Experimental studies on the mechanical properties of silica nanosprings and nanoribbons are scarce, primarily due to current limitations in manipulation and testing methods and equipment. Investigations into the nanomechanics of nanostructures and nanosprings have been reported using theory and simulations11-14. Some simulations13 have focused on nanomechanical behavior of amorphous nanosprings because they can explore regimes not fully accessible through experimentation. Atomistic studies of metallic nanosprings have been reported in literature to investigate the size dependence of elastic properties15, and more recently the nanomechanics of helical crystalline silica nanostructures14. Experimental testing of nanospring structures has also been performed in different materials such as helical carbon nanostructures and carbon nanocoils16-17. Despite the knowledge gathered thus far, a more complete understanding of the mechanical properties of these novel nanostructures is needed for future nanodevice fabrication efforts.
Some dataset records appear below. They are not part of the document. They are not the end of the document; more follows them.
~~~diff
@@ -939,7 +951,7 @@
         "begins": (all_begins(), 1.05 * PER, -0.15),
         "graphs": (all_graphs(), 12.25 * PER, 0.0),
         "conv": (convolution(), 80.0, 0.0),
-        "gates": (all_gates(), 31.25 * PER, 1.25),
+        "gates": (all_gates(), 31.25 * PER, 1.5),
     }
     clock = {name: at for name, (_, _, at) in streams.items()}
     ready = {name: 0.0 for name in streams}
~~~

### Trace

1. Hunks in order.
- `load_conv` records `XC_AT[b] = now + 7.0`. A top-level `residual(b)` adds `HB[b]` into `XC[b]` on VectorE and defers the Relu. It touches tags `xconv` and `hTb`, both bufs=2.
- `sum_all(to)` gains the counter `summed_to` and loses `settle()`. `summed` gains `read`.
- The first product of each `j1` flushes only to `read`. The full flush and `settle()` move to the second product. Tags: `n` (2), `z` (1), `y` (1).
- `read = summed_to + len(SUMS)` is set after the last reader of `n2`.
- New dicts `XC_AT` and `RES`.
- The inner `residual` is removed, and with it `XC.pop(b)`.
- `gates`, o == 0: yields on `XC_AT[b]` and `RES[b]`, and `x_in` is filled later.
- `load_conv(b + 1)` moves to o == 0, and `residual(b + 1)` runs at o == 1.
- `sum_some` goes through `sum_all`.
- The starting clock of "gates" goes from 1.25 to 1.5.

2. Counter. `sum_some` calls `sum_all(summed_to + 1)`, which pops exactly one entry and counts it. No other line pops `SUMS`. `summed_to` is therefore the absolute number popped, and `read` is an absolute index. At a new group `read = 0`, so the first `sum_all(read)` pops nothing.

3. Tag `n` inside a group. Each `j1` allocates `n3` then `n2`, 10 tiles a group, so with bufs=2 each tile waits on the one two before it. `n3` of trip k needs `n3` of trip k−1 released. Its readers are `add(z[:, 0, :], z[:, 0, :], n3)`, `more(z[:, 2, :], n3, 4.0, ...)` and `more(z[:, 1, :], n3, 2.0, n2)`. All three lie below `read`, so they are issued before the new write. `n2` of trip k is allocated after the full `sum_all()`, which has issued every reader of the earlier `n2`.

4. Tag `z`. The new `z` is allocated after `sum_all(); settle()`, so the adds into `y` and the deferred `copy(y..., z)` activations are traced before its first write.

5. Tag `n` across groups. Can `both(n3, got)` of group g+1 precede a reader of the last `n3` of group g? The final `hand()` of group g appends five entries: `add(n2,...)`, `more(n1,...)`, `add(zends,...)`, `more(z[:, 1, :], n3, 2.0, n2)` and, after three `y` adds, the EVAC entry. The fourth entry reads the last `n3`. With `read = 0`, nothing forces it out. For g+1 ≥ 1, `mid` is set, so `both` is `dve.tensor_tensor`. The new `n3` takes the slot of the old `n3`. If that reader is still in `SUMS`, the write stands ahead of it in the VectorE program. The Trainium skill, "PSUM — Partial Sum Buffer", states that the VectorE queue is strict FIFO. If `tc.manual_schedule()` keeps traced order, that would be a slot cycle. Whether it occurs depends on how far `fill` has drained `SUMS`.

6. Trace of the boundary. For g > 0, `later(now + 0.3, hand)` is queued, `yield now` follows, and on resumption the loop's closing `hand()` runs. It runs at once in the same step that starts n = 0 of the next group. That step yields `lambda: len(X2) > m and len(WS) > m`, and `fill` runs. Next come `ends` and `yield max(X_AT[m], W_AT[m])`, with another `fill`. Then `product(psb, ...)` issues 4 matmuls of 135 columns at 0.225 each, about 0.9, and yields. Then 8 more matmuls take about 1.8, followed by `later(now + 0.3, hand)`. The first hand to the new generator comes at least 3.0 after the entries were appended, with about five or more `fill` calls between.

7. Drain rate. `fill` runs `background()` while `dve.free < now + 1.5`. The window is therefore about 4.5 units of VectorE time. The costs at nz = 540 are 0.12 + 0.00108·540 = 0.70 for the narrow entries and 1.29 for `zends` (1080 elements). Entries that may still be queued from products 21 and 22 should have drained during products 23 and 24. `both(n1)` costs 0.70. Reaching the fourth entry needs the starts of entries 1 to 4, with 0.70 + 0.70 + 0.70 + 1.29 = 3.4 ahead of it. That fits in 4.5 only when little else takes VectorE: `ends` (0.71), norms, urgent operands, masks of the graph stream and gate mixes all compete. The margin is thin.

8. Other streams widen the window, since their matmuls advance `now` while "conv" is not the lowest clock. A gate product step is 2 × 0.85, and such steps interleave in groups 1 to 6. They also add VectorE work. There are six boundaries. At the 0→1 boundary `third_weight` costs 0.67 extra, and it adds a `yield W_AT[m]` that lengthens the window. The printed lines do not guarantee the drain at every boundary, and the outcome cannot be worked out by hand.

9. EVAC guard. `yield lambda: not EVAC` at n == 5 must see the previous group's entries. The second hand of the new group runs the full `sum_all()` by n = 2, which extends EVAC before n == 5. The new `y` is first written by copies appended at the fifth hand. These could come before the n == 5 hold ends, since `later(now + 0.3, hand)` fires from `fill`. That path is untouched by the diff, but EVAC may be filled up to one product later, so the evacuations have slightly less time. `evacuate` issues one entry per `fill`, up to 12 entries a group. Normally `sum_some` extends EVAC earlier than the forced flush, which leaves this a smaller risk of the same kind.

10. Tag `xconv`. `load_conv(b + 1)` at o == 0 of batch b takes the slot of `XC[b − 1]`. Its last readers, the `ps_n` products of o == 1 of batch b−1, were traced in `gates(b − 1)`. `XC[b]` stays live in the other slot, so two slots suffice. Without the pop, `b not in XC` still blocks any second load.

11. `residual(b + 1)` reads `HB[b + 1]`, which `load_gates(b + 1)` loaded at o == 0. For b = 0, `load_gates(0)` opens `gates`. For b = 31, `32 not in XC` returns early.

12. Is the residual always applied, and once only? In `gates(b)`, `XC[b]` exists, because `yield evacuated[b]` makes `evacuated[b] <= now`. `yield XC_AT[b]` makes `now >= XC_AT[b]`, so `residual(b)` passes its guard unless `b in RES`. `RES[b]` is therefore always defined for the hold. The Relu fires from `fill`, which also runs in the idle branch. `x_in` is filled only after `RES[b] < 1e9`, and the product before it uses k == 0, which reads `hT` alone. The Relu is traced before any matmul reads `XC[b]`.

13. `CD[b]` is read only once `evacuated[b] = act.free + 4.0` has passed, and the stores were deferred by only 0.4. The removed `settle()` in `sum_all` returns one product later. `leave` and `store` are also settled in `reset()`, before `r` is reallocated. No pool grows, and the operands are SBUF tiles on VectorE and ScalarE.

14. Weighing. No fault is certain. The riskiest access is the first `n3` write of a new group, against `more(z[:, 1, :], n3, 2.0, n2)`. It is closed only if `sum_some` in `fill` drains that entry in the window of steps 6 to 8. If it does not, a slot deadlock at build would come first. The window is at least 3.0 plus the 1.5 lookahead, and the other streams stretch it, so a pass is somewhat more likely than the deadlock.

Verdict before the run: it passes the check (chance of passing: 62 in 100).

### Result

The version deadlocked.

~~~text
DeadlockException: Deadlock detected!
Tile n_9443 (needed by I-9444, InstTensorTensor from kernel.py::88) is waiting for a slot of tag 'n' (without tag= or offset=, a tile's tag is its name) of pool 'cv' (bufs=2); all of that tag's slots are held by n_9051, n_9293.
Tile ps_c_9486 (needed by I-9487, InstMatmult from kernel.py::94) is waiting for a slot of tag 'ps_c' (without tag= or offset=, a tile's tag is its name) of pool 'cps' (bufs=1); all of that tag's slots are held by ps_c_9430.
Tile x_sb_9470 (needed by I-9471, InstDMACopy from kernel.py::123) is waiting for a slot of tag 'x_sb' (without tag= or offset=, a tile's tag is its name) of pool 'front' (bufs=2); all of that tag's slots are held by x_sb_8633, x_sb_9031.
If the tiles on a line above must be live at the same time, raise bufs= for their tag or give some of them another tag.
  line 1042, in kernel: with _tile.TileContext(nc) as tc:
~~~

As MD studies of silica glass (non-crystalline silica) nanohelices are still quite limited, the atomistic modeling of such structures requires the creation of customized codes. No other alternative methods of creating silica glass helical MD models have been identified thus far upon recent literature search. In this work, a bottom-up approach to the atomistic modeling of helical silica glass nanostructures including nanosprings and nanoribbons is pursued for future large-scale MD nanomechanical simulations. The general approach involves the creation of an MD “bulk” silica glass model as reported previously18, and carving out various helical nanostructures from this “bulk” sample via two robust and adaptable computer codes developed for this purpose. Both computational procedures offer a distinct way to create nanoribbon and nanospring models with great efficiency and atomistic detail; these structures are suitable for large-scale atomistic simulations. In addition, a customized graphical user interface is used to facilitate creation and visualization of the helical structures.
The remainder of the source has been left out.